The distribution of jobs among renewable technologies reflects the contribution of each technology to RPS generation and capacity additions as well as the labor intensity of their construction and operation phases. As such, PV (rooftop and utility-scale) accounted for most construction jobs in 2013 (left panel in Fig. 9), driven by its large fractional share of recent RPS capacity additions and the relatively high labor intensity of installation and construction (especially for rooftop PV).17 Of the total PV-induced construction jobs, 62% are associated with rooftop applications (compared to 38% from utility-scale PV systems), despite the fact that rooftop installations accounted for just 26% of the underlying RPS-related PV capacity additions. In contrast, wind energy supported the largest portion of O&M jobs in 2013, followed by landfill gas, biomass, and geothermal (right panel in Fig. 9). During O&M, PV installations supported a disproportionately small fraction of jobs (4%, compared to PV’s 6% share of RPS generation in 2013) due to the low labor intensity of PV O&M.

Fig. 9.


Fig. 9.

Gross domestic construction and O&M jobs from RPS compliance, by technology.


Only onsite jobs can be readily linked to specific states. The distribution of onsite jobs (construction and O&M) across states largely corresponds to the distribution in RPS capacity additions, given the dominance of construction-related jobs (Fig. 10). Nearly 50% of RPS capacity additions in 2013 through 2014—primarily PV—was built in California, so most onsite job impacts from construction activities occurred in California, followed by Arizona, North Carolina, and Massachusetts. California also led states in RPS-related onsite O&M jobs in 2013, followed by New Jersey and New York.

Fig. 10.


Fig. 10.

Gross onsite jobs from construction and O&M from RPS compliance, by state.

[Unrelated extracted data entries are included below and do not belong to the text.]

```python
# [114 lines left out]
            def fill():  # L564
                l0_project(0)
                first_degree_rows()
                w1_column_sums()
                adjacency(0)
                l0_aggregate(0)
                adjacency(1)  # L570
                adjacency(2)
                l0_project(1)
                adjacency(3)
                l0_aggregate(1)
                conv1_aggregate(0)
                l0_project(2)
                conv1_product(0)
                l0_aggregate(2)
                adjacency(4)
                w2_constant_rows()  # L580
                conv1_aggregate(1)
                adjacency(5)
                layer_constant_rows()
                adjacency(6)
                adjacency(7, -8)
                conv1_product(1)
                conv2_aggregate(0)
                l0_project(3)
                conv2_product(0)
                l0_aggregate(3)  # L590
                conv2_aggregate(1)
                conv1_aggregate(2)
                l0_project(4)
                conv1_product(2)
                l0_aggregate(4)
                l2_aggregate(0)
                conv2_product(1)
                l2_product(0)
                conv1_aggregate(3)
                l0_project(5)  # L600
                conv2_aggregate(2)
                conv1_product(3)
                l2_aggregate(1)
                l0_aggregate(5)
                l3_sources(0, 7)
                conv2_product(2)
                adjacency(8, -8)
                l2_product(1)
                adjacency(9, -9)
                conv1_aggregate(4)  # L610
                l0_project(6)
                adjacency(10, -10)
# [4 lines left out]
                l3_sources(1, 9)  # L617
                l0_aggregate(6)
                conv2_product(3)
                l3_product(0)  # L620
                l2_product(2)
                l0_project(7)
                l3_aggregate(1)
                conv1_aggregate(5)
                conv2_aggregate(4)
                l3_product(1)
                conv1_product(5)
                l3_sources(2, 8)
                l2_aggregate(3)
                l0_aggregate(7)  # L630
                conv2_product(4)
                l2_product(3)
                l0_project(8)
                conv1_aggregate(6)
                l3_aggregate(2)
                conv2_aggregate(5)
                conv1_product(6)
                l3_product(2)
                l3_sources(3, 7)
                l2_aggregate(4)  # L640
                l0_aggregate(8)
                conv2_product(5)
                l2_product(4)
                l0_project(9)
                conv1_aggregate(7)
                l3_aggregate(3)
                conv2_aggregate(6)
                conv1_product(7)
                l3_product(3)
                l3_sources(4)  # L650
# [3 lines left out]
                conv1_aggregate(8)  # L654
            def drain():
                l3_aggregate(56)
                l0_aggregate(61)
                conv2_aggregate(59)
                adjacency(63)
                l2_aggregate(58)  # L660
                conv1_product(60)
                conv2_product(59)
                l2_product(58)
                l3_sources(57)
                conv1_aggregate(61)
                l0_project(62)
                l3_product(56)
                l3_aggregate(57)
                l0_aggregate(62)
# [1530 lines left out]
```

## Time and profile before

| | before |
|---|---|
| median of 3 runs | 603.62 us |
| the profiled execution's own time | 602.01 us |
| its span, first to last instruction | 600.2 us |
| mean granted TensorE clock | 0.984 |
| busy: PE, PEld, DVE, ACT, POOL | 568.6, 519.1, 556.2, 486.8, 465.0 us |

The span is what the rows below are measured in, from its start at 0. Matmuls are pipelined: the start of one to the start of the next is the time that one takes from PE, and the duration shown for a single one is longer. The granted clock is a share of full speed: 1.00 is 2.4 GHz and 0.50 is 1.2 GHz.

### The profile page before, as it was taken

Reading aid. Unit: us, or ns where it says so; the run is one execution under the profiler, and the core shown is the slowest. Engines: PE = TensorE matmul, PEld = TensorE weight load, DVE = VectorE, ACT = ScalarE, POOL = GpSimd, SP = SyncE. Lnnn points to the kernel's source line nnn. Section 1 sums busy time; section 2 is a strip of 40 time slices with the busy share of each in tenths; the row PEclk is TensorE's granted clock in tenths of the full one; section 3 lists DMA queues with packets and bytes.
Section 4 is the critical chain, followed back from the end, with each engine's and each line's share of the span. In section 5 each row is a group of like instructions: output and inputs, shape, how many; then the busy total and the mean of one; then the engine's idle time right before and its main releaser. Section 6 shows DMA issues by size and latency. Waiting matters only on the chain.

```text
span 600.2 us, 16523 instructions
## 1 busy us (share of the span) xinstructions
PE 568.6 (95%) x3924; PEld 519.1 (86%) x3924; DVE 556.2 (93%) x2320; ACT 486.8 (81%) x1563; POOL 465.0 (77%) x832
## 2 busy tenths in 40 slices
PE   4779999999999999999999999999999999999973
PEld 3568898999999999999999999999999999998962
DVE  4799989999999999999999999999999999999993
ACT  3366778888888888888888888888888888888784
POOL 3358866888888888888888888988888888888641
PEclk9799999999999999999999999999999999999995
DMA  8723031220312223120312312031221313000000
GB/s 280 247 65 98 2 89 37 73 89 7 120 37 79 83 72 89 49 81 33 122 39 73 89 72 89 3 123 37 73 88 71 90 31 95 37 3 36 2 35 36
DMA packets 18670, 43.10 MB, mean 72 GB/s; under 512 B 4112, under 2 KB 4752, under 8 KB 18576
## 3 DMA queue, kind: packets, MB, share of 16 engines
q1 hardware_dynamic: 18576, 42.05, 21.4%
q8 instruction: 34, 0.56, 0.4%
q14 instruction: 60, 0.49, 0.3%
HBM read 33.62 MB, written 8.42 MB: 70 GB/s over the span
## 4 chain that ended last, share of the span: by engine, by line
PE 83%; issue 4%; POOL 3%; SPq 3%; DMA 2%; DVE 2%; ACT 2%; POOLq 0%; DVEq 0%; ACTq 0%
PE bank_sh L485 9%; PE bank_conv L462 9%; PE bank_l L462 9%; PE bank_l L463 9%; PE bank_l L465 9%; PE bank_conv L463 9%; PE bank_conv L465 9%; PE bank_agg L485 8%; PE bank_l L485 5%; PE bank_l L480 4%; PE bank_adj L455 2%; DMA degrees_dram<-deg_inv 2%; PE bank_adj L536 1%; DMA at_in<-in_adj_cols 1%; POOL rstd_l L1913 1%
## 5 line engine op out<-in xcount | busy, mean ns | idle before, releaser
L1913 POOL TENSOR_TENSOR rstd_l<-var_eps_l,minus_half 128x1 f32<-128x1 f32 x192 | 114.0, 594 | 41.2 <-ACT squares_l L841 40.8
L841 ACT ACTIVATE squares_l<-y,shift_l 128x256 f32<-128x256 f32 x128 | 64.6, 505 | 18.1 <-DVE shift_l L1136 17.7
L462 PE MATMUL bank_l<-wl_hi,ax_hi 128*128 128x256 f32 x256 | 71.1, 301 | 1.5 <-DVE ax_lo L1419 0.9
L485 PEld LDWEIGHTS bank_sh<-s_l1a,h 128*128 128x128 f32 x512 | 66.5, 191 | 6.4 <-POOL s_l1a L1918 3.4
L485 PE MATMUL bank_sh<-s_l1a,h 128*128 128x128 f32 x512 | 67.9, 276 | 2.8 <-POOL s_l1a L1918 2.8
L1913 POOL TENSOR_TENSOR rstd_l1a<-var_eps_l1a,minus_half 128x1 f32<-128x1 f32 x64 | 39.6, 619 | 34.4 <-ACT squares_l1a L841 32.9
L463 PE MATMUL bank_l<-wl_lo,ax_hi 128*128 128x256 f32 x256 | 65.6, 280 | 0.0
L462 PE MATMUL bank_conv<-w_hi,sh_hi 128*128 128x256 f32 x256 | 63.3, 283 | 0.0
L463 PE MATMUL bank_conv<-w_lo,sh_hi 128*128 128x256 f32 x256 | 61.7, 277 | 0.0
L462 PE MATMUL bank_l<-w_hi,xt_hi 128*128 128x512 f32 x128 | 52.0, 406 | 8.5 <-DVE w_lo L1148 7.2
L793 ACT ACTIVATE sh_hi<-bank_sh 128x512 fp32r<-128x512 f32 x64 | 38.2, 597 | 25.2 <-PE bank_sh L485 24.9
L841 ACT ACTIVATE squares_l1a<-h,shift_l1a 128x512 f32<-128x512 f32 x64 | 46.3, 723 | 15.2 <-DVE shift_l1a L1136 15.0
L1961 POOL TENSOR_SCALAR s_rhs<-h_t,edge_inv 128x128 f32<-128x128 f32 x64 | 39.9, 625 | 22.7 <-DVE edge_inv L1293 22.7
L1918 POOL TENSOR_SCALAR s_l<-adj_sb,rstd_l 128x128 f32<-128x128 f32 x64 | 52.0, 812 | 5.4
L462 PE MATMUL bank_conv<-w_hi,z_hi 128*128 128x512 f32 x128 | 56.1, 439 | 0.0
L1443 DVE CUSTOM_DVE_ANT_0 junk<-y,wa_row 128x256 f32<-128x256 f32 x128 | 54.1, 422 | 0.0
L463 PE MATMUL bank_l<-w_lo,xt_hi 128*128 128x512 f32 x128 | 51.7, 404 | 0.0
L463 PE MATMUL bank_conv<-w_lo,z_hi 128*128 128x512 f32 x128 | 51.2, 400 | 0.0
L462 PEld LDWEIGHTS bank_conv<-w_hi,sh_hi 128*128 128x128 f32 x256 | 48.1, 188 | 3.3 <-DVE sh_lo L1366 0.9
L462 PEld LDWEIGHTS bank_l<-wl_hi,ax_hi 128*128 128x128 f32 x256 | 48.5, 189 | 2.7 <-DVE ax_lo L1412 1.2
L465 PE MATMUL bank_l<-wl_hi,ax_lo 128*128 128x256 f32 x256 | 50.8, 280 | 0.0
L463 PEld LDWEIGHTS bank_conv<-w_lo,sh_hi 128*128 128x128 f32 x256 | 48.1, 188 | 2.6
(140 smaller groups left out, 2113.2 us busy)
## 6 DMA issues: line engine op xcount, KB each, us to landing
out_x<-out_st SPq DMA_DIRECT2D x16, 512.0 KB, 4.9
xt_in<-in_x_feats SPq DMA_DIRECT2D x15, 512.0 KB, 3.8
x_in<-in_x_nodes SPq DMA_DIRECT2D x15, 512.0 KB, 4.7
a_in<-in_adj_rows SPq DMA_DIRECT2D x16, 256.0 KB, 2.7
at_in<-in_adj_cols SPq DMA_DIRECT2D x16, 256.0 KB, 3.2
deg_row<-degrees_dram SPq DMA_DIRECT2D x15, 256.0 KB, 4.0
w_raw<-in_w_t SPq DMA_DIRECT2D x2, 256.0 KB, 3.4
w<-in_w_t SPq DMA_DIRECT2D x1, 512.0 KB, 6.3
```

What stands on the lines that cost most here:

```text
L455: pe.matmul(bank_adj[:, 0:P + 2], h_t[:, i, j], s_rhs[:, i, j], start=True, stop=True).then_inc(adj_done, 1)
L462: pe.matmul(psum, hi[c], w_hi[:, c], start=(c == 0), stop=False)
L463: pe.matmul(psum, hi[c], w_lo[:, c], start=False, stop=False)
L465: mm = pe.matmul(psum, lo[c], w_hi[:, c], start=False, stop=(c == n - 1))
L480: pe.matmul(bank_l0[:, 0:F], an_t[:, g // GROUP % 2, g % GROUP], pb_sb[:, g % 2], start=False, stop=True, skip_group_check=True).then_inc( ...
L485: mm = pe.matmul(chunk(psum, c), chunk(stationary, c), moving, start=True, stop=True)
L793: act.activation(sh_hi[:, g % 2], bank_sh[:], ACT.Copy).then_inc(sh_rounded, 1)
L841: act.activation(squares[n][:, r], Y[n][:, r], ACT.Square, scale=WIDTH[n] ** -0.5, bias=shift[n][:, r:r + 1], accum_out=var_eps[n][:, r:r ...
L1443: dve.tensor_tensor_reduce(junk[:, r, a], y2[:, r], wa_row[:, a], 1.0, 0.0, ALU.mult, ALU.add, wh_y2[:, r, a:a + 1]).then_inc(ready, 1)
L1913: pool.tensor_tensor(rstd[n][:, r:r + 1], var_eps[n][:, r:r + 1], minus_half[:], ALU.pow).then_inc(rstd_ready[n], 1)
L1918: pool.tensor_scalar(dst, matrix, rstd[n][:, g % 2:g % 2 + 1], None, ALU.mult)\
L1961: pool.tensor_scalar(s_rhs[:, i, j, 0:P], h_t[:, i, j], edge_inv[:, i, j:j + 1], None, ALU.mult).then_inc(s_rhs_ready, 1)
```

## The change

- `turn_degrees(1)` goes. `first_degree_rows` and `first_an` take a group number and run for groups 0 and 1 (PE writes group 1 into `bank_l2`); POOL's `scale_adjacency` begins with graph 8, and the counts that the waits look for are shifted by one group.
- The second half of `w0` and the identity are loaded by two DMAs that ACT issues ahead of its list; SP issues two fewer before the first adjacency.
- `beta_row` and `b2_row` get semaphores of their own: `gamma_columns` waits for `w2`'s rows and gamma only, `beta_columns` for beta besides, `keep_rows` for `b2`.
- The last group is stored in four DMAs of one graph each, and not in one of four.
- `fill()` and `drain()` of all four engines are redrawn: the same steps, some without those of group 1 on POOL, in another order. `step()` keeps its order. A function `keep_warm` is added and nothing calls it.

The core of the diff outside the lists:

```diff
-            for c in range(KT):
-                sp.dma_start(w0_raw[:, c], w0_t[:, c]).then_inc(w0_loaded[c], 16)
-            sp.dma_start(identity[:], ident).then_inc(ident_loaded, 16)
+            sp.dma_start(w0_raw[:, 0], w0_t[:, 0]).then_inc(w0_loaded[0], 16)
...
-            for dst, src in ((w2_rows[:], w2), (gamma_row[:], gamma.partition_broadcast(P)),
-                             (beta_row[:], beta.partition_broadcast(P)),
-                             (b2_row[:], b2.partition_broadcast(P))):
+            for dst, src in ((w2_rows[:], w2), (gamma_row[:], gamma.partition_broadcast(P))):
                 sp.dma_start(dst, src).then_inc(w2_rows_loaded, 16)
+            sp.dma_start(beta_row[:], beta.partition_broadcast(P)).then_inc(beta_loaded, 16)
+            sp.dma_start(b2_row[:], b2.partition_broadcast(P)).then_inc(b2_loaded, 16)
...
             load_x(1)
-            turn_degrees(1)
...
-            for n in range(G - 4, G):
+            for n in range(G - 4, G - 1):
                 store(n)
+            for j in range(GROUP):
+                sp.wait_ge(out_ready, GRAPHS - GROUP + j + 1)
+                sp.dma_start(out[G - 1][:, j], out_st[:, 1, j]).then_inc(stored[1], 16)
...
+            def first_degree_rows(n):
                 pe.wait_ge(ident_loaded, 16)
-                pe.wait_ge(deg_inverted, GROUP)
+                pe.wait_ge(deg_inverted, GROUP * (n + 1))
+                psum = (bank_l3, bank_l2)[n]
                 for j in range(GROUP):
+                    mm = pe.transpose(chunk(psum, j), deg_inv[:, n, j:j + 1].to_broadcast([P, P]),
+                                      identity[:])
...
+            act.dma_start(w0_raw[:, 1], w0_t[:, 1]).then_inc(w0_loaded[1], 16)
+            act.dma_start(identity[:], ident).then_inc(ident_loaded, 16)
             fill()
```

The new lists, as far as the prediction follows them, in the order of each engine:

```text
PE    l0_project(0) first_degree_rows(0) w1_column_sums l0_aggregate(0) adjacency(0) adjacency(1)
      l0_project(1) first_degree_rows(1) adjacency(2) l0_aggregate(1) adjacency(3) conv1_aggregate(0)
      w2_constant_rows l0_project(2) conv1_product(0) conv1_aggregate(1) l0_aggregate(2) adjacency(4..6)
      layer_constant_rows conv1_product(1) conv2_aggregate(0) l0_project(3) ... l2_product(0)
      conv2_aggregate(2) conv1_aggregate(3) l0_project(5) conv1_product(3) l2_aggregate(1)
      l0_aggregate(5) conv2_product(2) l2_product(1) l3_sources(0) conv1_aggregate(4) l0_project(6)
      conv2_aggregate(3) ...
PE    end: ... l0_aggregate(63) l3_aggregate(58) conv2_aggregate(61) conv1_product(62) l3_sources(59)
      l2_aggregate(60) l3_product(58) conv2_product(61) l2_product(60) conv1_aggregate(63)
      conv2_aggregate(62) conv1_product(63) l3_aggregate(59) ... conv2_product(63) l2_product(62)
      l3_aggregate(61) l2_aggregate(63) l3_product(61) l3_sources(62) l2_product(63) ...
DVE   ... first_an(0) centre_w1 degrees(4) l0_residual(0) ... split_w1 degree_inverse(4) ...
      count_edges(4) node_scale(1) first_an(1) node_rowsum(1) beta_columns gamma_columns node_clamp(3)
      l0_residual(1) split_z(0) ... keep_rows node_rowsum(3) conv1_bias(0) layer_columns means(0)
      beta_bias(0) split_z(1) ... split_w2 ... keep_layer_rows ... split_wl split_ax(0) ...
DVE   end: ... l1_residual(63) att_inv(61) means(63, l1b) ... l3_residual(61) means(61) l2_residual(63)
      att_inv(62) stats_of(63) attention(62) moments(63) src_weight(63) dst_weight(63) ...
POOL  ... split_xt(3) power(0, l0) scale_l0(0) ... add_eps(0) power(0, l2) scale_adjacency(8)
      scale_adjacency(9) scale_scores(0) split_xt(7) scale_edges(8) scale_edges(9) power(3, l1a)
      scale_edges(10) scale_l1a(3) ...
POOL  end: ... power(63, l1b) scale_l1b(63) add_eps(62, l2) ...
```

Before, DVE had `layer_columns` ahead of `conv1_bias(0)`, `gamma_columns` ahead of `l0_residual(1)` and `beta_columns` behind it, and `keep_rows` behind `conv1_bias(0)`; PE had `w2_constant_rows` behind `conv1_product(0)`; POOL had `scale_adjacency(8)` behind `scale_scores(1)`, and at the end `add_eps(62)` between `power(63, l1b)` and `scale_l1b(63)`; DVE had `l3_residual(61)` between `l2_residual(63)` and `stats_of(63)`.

7. Wholesale electricity price reduction impacts

RE generation with low marginal costs pushes out the wholesale power supply curve, an impact sometimes referred to as the “merit-order effect” (Sensfuß et al., 2008). In the short run, shifting the supply curve reduces market clearing prices, because more-expensive units are no longer needed to meet demand in hours with RE generation. Retail electricity rates are impacted by wholesale power prices insofar as the utility serving electricity consumers purchases power on wholesale spot markets or via contracts with generators that are indexed to wholesale power market prices. Reduced wholesale market prices resulting from increased deployment of RE could thereby reduce retail electricity prices and bills paid by end-use consumers. We quantify the potential effects of state RPS programs on wholesale electricity prices and estimate the associated bill savings to electricity consumers. However, these cost savings to electricity consumers come at the expense of owners or shareholders of electricity generating companies, because lower wholesale prices entail reduced revenues for generators. Any RPS-induced reduction in wholesale prices thus represents a transfer of wealth from producers to consumers, rather than a net societal benefit ( Felder, 2011).

7.1. Methods

Our methods are broadly similar to those used in previous analyses of the wholesale price effect of renewables and demand-side measures (e.g., Barbose et al., 2015, Fagan et al., 2012, Fagan et al., 2013, GE Energy Consulting, 2014, Gil and Lin, 2013, Heeter et al., 2014a, Heeter et al., 2014b, Hornby et al., 2013, IPA, 2013, Perez et al., 2012,Sensfuß et al., 2008, Woo et al., 2011 and Woo et al., 2013). First, we develop supply curves for each AVERT region by calculating the wholesale price in each hour as the change in production cost for that hour’s change in total generation. Specifically, the change in production cost in each hour is estimated based on the change in fuel consumption, derived from AVERT outputs, and U.S. Energy Information Administration (EIA) data on historical fuel prices for each AVERT region.18 We then plot the calculated wholesale price and the corresponding demand level for all hours of the year (see the “Raw AVERT” points in the left panel of Fig. 11, which illustrates a single AVERT region). The final regional supply curve is estimated by fitting a third-order polynomial with a positive slope to the price/demand pairs (the line labeled “Smoothed” in the left panel ofFig. 11). We then use that smoothed supply curve to estimate hourly wholesale prices with and without RPS generation in each AVERT region (right panel of Fig. 11). As expected, lower wholesale prices occur more frequently with RPS generation than without it (indicated by a narrower probability density curve with a shorter upper tail).

Fig. 11.


Fig. 11.

Example supply curve (left) and frequency distribution of wholesale prices (right). These figures are based on AVERT output for the Upper Midwest region. The left-hand figure shows the supply curve generated from these outputs, and the right-hand figure shows the “unadjusted” wholesale prices with and without RPS generation, in the form of a frequency distribution.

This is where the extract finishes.